It sounds like a complete waste of time. If you are talking about small code snippets then simply write new original Python to replace them.
There are some jobs that contain rather simple JavaScript snippets, and I was trying to design a first prototype that simply takes the JS parts and runs them in a transpiler.
In this respect, I found a couple of packages that could be leveraged: - js2py: https://github.com/PiotrDabkowski/Js2Py - mini-racer: https://github.com/bpcreech/PyMiniRacer Yet, both seem to be abandoned packages that might not be suitable for usage in production.
Therefore, I was thinking about parsing and translating Javascript's abstract syntax trees to Python. Whereas a colleague suggested I bring up an LLM pipeline.
How much of an overkill that might be? Has anyone else ever dealt with a JavaScript-to-Python migration and could share heads-ups on strategies or pitfalls to avoid?

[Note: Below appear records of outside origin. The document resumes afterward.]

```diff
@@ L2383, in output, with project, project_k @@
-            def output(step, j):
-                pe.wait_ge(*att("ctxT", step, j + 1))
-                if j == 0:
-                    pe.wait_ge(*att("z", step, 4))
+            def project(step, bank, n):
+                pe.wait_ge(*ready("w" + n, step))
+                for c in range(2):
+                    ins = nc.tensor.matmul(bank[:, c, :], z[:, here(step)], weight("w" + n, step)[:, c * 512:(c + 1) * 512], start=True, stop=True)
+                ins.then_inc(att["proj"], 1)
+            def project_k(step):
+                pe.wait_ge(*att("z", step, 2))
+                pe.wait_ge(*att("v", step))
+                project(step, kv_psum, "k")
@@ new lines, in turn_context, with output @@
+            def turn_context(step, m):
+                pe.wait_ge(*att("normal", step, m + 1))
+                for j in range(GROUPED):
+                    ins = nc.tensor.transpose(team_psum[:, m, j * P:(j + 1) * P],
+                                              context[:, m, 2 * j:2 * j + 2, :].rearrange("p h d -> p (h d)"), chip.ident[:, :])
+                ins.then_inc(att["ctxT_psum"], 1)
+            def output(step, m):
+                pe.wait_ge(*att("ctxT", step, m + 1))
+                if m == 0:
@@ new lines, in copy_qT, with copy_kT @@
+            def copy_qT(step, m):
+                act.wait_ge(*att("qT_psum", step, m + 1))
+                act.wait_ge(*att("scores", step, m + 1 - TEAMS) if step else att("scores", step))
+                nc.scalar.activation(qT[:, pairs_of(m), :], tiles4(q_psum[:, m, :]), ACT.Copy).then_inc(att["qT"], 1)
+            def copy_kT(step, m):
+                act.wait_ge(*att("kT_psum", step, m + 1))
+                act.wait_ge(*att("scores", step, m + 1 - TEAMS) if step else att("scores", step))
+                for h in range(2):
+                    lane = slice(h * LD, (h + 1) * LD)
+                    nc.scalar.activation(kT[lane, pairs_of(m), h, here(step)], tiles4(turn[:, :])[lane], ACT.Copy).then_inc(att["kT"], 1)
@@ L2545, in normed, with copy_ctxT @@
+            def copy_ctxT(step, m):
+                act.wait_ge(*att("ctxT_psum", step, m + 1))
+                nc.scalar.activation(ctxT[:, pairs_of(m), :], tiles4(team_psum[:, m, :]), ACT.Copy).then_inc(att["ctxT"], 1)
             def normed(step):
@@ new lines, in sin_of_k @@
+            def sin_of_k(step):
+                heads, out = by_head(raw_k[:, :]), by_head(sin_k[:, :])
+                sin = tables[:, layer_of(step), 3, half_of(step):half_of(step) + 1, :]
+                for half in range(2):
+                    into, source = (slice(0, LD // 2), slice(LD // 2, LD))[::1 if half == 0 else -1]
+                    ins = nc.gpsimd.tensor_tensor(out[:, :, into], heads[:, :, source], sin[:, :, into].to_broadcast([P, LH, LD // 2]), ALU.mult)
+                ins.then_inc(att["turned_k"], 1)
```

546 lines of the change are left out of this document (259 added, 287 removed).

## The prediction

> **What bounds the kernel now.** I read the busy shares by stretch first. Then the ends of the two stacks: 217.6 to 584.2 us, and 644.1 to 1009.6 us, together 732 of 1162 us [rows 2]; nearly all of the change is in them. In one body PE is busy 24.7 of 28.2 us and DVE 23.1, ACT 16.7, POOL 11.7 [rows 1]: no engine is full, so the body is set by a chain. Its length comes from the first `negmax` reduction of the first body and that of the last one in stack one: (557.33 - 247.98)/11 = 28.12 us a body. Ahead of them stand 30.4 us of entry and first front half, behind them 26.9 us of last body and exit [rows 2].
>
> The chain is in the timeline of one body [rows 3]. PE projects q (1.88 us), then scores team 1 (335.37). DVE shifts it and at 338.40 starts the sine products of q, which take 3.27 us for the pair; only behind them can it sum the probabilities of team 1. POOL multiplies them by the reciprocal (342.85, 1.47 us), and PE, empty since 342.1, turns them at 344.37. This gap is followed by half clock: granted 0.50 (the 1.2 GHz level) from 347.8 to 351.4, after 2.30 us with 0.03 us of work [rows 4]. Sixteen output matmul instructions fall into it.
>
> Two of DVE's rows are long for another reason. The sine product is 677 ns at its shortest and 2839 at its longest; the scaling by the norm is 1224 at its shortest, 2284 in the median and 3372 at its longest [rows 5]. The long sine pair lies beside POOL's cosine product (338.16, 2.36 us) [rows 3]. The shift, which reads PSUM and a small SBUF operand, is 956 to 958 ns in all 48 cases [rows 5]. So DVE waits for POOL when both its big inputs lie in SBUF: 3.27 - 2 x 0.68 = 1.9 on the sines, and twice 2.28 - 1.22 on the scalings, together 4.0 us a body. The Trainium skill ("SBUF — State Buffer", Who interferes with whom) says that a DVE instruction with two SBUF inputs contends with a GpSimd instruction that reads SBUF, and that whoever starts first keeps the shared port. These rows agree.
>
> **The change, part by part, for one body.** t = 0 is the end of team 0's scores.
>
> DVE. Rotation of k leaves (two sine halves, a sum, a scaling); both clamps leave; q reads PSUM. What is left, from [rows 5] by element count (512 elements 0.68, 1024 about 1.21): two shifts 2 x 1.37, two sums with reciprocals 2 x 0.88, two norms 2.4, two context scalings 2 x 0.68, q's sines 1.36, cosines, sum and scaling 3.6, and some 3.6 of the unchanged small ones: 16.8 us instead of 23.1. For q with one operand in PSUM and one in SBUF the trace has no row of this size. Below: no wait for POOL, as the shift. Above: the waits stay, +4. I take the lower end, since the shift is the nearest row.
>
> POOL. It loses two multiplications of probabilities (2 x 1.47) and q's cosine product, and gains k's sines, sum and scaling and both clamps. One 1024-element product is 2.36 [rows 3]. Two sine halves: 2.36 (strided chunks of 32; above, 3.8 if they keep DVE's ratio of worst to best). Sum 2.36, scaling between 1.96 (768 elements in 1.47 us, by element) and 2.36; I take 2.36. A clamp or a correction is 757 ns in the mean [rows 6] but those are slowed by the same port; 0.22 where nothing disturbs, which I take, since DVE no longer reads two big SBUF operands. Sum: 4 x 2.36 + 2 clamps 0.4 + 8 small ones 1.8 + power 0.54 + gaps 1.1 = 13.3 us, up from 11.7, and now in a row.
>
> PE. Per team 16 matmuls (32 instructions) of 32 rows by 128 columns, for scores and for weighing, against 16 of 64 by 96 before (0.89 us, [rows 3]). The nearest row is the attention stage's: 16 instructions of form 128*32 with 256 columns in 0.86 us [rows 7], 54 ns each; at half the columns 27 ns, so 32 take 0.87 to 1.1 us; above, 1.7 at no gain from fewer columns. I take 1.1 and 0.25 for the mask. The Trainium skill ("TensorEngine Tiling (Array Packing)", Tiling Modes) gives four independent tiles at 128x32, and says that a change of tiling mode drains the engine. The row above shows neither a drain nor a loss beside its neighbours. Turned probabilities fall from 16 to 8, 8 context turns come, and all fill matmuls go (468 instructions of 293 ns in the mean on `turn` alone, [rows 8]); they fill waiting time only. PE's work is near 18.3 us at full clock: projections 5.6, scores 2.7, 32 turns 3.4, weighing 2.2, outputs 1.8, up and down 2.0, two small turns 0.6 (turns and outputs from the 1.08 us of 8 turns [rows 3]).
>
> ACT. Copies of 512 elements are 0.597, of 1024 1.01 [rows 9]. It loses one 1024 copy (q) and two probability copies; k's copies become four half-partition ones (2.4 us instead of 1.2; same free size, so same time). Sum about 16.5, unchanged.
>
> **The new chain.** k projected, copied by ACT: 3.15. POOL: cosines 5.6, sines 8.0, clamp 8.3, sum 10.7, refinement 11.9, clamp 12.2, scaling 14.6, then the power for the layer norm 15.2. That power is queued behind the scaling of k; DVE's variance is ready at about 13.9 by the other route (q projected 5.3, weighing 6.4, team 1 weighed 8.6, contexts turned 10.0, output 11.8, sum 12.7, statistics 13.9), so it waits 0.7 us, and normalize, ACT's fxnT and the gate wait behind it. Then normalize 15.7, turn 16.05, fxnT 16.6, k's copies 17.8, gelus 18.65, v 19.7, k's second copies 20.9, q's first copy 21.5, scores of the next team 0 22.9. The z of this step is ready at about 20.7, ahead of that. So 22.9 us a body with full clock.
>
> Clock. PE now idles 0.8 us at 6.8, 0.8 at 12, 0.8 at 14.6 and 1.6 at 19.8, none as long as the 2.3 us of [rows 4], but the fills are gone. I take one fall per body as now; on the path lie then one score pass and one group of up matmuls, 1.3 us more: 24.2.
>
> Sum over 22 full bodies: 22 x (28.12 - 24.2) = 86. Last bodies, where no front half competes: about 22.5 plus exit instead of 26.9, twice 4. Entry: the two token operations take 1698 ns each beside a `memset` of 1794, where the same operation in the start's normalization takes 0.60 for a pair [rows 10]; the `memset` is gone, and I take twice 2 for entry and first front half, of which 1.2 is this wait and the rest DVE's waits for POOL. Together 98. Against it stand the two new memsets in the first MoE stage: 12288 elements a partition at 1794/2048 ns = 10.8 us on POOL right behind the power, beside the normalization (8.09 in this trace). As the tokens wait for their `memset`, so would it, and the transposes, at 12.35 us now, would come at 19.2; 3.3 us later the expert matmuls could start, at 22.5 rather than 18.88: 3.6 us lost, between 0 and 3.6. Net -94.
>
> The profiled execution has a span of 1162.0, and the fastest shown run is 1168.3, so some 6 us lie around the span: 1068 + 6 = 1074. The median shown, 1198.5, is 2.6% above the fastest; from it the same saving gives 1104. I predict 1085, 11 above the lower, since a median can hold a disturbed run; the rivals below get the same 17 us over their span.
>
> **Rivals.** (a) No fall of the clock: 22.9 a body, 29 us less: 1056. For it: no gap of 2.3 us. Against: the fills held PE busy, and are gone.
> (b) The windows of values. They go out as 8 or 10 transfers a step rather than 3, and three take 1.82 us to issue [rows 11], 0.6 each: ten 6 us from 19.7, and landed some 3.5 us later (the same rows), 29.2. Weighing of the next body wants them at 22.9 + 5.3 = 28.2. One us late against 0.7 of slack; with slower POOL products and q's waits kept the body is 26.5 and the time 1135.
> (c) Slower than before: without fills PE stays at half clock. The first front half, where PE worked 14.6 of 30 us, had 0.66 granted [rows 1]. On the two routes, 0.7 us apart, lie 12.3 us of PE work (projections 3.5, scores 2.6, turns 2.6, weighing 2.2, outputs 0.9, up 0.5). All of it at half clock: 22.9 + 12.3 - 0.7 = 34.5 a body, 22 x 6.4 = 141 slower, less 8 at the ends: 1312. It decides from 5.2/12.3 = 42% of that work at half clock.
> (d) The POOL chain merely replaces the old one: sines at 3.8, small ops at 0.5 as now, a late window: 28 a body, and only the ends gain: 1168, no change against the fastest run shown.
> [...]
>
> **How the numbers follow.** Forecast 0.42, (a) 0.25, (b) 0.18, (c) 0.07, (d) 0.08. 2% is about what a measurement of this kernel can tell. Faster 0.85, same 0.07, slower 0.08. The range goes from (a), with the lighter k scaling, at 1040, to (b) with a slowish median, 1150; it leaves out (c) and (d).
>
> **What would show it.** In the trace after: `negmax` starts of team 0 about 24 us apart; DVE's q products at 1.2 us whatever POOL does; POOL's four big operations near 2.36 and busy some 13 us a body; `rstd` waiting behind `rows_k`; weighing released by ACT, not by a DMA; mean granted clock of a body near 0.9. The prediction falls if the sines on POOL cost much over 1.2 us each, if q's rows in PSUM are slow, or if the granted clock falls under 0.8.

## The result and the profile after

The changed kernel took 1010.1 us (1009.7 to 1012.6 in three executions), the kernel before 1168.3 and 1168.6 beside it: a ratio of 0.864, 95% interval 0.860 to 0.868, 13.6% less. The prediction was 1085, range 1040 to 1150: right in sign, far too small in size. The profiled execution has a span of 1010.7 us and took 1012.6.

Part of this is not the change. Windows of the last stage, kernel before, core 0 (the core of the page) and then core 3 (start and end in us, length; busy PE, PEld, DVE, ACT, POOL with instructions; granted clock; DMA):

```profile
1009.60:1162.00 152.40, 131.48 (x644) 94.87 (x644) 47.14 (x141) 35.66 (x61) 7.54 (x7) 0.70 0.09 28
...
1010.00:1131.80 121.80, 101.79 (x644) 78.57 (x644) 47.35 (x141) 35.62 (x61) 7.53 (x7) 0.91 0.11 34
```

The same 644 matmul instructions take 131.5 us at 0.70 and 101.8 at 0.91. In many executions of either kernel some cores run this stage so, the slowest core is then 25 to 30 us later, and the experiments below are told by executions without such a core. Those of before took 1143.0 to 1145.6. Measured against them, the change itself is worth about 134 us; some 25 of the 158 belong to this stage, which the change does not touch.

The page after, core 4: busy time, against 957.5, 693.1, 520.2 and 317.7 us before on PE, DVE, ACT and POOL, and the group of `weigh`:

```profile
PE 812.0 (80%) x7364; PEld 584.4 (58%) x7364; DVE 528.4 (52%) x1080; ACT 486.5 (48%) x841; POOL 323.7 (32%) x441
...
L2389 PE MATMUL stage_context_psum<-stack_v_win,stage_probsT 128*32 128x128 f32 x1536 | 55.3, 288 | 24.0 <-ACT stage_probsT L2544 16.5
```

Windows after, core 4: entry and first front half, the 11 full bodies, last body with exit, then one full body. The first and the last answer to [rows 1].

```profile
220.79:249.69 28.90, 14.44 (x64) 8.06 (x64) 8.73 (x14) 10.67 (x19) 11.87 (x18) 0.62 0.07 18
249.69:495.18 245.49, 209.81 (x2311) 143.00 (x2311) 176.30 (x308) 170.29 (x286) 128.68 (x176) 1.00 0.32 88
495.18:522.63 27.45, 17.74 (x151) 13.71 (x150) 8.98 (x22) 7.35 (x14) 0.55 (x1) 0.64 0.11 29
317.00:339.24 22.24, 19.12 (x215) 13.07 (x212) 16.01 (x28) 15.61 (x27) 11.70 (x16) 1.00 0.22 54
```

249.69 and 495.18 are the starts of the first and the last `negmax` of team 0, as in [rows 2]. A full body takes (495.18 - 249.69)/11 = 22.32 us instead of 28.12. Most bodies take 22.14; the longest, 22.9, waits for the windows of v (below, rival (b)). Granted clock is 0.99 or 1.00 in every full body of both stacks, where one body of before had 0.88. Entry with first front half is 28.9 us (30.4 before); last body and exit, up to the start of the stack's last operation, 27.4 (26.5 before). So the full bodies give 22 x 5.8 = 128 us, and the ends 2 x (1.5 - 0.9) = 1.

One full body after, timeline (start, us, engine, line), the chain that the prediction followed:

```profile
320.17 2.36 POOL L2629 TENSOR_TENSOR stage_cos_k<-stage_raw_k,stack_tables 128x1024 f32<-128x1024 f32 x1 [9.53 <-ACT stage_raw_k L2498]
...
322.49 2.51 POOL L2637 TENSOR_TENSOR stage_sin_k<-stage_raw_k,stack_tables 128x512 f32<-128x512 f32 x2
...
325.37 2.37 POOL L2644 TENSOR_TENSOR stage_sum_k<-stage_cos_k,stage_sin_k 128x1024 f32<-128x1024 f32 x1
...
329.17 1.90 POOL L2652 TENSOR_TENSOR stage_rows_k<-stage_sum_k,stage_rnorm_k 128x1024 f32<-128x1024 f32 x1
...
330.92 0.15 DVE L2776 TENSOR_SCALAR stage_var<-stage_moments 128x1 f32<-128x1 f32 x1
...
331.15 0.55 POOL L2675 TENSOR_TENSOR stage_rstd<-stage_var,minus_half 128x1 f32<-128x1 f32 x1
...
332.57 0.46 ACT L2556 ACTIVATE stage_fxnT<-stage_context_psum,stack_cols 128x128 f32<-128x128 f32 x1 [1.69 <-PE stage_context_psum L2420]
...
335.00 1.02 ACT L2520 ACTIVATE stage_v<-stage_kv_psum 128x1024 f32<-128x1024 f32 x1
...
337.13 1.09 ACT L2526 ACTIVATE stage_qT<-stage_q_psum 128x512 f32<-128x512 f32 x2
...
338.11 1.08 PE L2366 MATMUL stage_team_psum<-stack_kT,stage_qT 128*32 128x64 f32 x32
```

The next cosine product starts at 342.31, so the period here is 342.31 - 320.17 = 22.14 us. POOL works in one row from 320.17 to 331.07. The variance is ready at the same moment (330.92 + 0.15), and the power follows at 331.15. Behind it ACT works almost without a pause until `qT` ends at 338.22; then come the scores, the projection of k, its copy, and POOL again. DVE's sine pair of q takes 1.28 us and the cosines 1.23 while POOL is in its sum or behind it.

It sounds like a complete waste of time. If you are talking about small code snippets then simply write new original Python to replace them.
The hard work will be validating that the code they write for you is exactly right. You would have to do that if you wrote the code yourself, too. The LLMs will accelerate the writing-the-code part but the manual QA work will still be on you: https://simonwillison.net/2025/Mar/11/using-llms-for-code/#y...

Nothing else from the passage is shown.